### ACTIVITY
Return, word for word, only the lines of the data below that lie between the line with "- k = 3: load 23, stats 25, norm 26, turn 28." and the line with "8. Could the", those two lines included.

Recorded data

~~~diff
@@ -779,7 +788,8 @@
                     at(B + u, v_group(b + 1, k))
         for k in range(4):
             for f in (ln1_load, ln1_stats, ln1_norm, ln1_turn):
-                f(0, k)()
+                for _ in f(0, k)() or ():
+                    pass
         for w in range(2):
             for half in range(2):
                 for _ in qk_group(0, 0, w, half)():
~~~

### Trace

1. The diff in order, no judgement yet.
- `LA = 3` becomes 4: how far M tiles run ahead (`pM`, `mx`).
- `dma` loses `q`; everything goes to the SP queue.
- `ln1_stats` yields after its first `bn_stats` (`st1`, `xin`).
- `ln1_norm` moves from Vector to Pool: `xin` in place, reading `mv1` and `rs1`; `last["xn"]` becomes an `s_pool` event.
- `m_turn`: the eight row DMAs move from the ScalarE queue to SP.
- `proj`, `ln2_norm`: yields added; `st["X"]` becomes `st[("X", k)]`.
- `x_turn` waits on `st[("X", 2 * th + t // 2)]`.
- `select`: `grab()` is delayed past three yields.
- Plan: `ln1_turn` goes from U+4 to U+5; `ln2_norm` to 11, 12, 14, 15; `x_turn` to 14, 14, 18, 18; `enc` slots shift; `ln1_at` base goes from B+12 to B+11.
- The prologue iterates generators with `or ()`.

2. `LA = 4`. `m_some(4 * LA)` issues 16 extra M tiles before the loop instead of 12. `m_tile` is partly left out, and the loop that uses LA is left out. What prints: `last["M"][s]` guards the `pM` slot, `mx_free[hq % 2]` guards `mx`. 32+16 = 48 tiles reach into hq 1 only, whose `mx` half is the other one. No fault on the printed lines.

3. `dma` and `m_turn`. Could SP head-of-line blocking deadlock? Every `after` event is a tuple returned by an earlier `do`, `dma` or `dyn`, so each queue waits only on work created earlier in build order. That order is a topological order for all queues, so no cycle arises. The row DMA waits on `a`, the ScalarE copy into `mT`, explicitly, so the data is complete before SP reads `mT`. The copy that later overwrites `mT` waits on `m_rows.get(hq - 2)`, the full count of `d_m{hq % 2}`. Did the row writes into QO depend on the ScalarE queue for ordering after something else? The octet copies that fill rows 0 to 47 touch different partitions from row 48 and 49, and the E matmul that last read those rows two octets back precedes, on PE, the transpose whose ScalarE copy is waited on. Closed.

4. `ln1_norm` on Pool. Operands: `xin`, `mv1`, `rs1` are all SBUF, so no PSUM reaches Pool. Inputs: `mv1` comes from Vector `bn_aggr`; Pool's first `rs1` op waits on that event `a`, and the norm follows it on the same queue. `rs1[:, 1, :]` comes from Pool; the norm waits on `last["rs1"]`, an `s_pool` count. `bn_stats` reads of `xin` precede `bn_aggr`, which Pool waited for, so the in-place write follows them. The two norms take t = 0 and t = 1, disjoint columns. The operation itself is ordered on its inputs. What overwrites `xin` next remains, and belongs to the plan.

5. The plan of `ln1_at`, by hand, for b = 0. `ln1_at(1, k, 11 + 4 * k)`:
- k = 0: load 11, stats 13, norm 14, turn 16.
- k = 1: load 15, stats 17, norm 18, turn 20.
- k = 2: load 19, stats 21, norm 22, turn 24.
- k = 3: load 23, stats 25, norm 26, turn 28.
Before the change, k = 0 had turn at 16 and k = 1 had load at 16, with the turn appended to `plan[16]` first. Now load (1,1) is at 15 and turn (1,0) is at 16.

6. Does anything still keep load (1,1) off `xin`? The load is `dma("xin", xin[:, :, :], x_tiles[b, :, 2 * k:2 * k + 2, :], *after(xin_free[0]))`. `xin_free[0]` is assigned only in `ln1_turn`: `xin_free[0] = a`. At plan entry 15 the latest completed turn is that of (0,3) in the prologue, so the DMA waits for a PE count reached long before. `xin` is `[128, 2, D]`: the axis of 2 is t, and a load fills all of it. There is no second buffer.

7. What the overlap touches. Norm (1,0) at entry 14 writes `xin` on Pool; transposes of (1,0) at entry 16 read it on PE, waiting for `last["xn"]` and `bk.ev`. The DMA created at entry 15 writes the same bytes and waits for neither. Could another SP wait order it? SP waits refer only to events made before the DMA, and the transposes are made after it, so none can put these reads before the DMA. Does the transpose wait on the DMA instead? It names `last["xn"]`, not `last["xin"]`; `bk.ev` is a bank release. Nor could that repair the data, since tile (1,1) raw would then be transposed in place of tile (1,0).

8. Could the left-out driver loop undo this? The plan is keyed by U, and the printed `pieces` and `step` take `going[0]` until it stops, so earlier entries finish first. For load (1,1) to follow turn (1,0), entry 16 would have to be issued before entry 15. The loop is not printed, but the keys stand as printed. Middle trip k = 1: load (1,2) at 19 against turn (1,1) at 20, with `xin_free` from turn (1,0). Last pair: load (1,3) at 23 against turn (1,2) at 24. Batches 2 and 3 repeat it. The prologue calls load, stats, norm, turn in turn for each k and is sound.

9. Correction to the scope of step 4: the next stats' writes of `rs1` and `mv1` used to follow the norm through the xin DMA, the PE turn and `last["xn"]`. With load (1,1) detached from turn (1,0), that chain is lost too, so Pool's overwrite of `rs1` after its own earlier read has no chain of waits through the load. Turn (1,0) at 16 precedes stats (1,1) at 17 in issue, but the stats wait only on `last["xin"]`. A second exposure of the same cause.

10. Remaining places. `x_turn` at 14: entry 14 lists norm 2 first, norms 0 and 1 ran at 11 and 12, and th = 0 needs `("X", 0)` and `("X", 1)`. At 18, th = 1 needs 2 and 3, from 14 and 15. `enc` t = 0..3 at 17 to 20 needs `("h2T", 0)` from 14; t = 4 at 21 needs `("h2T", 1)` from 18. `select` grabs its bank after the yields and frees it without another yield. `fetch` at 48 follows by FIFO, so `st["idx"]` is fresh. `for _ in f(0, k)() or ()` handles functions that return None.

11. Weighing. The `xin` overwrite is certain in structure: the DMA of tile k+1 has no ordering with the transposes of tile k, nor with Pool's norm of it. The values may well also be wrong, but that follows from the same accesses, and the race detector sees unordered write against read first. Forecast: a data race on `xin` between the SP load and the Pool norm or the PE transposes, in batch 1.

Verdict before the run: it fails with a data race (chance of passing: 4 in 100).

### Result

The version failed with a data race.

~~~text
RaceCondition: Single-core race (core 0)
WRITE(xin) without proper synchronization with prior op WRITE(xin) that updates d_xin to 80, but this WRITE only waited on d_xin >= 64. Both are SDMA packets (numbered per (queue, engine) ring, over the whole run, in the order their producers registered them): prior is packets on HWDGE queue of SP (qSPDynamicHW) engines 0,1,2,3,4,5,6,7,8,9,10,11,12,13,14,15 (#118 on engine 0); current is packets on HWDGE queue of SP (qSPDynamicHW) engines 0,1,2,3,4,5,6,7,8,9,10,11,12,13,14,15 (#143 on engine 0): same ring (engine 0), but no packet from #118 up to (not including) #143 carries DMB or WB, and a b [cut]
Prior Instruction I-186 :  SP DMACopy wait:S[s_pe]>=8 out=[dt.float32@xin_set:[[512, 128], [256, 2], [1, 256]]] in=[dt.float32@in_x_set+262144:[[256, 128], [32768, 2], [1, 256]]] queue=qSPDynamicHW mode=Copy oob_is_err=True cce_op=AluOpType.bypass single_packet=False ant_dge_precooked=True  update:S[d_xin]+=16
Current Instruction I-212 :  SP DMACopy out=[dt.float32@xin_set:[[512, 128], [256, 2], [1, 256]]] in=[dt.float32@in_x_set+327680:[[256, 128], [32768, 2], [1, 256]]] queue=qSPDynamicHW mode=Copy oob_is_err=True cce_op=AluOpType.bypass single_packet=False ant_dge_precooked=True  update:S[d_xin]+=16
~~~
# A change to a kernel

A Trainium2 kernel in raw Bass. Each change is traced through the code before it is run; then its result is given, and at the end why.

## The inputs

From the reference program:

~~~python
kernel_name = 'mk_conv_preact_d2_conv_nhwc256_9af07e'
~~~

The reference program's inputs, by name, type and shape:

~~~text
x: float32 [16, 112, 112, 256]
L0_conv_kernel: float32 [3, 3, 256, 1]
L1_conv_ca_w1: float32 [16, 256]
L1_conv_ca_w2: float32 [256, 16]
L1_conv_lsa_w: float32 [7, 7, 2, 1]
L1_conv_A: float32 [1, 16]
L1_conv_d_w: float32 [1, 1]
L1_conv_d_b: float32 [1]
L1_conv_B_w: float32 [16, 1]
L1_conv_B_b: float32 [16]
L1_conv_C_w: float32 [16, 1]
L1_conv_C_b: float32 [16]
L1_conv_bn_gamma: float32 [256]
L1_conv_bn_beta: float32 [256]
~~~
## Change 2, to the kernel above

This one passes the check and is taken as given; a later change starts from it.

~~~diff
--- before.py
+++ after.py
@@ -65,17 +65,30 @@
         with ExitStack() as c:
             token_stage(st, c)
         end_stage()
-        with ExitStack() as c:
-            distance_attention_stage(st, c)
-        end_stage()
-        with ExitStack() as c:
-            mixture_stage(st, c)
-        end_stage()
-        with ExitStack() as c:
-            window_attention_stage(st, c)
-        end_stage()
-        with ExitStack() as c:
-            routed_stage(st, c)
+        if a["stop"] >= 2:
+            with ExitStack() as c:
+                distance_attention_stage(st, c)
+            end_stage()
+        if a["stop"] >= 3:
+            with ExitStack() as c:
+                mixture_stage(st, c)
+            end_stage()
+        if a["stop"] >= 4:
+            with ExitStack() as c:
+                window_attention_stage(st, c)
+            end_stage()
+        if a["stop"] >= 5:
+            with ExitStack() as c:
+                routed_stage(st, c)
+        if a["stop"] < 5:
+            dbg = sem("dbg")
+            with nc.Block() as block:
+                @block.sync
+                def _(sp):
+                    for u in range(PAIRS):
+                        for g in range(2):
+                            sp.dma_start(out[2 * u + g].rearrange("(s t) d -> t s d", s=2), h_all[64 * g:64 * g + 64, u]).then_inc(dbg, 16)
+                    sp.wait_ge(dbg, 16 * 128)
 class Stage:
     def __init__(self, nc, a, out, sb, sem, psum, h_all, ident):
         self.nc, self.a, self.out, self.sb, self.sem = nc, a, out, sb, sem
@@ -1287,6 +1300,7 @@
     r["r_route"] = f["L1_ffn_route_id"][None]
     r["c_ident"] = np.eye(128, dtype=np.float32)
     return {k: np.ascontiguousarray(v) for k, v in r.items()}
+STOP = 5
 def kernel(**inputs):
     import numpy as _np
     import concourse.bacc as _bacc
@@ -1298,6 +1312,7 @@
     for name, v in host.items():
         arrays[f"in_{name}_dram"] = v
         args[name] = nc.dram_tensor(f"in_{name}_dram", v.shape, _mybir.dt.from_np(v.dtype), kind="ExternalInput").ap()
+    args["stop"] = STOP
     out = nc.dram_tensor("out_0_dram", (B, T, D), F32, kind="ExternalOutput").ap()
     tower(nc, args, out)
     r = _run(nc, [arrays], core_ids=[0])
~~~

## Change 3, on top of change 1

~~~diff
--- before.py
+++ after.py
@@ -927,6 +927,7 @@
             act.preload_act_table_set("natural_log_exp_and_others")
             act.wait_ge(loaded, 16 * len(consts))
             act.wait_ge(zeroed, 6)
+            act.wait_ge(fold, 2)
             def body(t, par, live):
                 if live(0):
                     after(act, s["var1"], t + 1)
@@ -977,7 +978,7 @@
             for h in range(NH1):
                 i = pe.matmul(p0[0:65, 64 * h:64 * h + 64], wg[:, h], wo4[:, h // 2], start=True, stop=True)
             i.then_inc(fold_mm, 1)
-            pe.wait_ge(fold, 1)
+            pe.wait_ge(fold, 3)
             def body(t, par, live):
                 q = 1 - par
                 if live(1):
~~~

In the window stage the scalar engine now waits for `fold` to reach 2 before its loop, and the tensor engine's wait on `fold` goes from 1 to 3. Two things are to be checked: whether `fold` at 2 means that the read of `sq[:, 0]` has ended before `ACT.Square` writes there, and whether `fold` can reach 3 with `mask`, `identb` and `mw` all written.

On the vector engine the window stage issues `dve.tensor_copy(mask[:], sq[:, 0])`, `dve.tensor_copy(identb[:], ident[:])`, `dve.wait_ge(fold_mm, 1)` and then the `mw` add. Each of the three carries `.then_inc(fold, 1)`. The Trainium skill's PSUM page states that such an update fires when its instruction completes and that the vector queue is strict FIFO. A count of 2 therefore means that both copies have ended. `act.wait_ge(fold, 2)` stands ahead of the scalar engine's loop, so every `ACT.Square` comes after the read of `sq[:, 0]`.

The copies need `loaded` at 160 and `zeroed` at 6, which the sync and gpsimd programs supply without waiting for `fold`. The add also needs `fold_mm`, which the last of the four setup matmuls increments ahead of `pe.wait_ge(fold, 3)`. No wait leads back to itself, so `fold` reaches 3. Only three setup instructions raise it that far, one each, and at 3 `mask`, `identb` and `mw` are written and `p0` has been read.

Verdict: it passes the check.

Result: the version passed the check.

### SOLUTION
- k = 3: load 23, stats 25, norm 26, turn 28.
Before the change, k = 0 had turn at 16 and k = 1 had load at 16, with the turn appended to `plan[16]` first. Now load (1,1) is at 15 and turn (1,0) is at 16.

6. Does anything still keep load (1,1) off `xin`? The load is `dma("xin", xin[:, :, :], x_tiles[b, :, 2 * k:2 * k + 2, :], *after(xin_free[0]))`. `xin_free[0]` is assigned only in `ln1_turn`: `xin_free[0] = a`. At plan entry 15 the latest completed turn is that of (0,3) in the prologue, so the DMA waits for a PE count reached long before. `xin` is `[128, 2, D]`: the axis of 2 is t, and a load fills all of it. There is no second buffer.

7. What the overlap touches. Norm (1,0) at entry 14 writes `xin` on Pool; transposes of (1,0) at entry 16 read it on PE, waiting for `last["xn"]` and `bk.ev`. The DMA created at entry 15 writes the same bytes and waits for neither. Could another SP wait order it? SP waits refer only to events made before the DMA, and the transposes are made after it, so none can put these reads before the DMA. Does the transpose wait on the DMA instead? It names `last["xn"]`, not `last["xin"]`; `bk.ev` is a bank release. Nor could that repair the data, since tile (1,1) raw would then be transposed in place of tile (1,0).

8. Could the left-out driver loop undo this? The plan is keyed by U, and the printed `pieces` and `step` take `going[0]` until it stops, so earlier entries finish first. For load (1,1) to follow turn (1,0), entry 16 would have to be issued before entry 15. The loop is not printed, but the keys stand as printed. Middle trip k = 1: load (1,2) at 19 against turn (1,1) at 20, with `xin_free` from turn (1,0). Last pair: load (1,3) at 23 against turn (1,2) at 24. Batches 2 and 3 repeat it. The prologue calls load, stats, norm, turn in turn for each k and is sound.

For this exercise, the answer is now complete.